▶ Task requirements
For each line below that includes the word "enumerate", make a copy.

++++ Input records ++++

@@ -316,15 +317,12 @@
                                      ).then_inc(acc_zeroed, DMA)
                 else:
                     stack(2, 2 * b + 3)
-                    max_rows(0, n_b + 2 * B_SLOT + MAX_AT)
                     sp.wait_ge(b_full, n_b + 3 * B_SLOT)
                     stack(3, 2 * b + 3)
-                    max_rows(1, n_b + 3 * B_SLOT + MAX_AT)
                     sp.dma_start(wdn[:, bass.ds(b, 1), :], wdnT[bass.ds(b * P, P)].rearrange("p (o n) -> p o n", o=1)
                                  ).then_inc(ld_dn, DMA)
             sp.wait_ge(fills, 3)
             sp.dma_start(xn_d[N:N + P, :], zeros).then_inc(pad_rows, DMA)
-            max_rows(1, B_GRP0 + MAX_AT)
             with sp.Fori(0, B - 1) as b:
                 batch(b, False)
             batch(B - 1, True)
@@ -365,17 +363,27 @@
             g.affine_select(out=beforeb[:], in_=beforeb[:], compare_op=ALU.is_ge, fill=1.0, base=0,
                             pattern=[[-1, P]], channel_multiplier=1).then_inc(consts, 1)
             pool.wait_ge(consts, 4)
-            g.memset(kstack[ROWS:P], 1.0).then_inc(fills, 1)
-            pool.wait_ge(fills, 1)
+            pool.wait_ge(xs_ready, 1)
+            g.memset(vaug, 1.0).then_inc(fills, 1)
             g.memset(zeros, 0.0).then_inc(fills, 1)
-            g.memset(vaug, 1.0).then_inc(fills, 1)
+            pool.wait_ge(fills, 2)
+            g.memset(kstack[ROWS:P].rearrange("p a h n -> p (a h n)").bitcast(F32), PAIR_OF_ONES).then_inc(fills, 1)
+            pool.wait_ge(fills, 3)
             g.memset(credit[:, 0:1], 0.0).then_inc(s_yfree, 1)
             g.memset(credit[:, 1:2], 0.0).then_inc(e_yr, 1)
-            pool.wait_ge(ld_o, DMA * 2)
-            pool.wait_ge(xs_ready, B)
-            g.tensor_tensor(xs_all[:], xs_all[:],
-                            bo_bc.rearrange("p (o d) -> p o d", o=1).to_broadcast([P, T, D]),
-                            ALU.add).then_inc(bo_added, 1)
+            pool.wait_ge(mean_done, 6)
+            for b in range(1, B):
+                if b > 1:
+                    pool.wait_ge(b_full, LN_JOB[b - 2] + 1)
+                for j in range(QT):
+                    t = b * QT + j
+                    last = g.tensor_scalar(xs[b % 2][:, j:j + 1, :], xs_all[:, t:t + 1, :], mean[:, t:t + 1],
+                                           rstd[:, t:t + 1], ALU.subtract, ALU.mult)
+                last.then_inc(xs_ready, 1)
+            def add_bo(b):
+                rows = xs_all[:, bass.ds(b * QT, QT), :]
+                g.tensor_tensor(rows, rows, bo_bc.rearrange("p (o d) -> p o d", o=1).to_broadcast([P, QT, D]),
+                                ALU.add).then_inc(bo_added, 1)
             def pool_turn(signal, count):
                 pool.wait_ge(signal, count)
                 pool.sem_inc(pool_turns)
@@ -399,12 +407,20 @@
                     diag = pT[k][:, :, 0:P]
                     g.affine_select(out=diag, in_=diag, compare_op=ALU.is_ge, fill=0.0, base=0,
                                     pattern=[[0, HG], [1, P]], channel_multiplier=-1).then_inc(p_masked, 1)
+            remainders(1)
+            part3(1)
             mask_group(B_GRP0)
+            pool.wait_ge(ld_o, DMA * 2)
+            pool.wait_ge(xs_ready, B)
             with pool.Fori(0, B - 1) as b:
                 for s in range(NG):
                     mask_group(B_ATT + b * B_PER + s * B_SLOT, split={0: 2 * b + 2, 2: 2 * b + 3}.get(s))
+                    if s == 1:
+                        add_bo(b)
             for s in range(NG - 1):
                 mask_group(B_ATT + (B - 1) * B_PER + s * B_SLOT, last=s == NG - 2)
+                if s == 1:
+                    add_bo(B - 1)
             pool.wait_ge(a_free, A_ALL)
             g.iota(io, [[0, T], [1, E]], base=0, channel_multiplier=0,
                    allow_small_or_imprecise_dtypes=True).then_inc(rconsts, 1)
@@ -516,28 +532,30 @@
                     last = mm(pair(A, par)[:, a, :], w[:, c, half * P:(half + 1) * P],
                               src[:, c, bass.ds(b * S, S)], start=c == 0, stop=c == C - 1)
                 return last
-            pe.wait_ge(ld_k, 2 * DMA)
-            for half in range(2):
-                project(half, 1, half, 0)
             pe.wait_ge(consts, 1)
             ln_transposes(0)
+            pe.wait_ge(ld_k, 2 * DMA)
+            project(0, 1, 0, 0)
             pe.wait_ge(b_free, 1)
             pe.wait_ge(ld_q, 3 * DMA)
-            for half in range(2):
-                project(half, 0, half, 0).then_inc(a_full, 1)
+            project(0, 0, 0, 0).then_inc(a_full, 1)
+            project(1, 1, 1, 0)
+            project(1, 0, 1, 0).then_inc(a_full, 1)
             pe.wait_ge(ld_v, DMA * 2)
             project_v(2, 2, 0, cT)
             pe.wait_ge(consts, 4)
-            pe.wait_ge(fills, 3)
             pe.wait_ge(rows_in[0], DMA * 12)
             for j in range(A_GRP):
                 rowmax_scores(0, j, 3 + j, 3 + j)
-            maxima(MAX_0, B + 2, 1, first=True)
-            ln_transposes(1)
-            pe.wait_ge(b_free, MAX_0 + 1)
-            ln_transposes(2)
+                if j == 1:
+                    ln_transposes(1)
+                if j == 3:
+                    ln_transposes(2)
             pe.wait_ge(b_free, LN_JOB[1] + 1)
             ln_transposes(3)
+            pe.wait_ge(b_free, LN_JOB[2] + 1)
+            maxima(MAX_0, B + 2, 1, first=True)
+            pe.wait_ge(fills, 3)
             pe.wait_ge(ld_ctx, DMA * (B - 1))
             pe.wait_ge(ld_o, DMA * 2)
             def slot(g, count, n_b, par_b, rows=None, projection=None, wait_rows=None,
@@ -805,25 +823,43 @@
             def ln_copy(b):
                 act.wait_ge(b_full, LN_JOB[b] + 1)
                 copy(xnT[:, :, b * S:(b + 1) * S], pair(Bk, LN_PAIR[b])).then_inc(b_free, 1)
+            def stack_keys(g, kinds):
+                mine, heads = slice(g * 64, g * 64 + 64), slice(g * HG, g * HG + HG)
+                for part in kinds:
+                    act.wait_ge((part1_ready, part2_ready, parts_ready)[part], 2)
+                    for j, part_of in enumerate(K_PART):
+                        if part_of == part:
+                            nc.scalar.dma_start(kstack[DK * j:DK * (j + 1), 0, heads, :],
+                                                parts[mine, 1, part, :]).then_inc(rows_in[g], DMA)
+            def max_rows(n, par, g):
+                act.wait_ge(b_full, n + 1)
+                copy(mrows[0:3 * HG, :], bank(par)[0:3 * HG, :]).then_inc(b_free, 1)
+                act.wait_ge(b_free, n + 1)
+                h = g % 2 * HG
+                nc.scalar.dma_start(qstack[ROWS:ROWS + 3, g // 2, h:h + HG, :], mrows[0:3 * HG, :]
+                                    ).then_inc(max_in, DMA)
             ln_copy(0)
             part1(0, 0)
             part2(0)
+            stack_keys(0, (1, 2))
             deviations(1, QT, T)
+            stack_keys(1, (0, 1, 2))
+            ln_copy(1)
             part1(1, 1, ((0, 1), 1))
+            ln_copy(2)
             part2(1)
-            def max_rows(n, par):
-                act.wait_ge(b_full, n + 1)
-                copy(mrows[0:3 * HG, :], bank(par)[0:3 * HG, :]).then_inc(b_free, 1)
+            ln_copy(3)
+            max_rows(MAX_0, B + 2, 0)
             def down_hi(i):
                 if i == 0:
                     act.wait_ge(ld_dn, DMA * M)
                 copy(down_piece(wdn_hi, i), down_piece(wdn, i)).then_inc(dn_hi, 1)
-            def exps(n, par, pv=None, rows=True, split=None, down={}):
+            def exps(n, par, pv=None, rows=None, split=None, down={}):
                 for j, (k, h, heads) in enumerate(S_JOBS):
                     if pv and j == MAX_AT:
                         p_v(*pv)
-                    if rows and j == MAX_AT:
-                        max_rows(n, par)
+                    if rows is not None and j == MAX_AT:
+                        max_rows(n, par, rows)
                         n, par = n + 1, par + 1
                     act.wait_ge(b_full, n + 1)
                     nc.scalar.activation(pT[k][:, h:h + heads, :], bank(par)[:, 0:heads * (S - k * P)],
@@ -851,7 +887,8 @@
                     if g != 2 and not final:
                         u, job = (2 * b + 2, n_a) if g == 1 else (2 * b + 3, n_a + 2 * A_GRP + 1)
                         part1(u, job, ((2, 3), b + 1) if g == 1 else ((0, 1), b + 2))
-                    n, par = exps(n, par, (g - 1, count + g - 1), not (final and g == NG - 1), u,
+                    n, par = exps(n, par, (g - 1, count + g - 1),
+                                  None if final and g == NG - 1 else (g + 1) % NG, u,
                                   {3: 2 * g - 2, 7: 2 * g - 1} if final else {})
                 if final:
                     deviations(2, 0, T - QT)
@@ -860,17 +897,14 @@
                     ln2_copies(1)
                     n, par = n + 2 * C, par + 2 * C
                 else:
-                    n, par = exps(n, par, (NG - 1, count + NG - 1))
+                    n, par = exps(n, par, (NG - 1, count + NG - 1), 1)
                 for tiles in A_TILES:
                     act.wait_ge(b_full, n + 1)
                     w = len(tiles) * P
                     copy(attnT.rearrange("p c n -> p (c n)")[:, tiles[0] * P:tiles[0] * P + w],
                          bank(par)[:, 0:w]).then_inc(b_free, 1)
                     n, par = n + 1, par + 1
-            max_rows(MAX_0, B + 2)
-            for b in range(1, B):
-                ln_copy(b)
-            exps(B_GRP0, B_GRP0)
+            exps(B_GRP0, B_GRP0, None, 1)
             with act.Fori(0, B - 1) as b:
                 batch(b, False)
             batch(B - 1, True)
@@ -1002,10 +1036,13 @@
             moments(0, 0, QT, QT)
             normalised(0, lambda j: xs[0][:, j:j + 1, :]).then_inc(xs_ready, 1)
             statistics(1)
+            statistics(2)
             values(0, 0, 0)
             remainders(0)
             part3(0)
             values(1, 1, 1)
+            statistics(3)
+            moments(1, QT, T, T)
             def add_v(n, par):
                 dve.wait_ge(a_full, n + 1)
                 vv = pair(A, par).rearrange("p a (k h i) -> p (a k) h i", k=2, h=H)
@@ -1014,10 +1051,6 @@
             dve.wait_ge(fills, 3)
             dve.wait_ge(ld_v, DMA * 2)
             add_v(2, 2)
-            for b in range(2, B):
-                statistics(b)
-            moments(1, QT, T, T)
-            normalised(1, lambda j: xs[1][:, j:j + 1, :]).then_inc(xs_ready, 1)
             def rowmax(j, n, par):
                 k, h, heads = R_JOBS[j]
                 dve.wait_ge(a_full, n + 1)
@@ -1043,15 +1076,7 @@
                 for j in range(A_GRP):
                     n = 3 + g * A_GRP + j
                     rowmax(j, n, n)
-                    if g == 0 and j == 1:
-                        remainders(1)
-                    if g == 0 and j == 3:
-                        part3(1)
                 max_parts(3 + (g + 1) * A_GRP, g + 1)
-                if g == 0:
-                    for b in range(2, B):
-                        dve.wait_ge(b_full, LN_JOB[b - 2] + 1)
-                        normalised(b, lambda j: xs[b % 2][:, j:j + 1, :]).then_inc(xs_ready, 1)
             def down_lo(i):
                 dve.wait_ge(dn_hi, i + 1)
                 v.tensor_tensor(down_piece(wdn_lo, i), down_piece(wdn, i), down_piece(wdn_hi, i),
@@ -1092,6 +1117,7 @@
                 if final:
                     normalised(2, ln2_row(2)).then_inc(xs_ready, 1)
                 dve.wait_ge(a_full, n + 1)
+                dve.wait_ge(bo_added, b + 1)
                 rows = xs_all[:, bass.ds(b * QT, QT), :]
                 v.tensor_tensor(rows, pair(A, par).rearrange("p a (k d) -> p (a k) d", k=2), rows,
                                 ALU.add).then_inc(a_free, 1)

++++

▶ Written response
+                    for j, part_of in enumerate(K_PART):
                 for j, (k, h, heads) in enumerate(S_JOBS):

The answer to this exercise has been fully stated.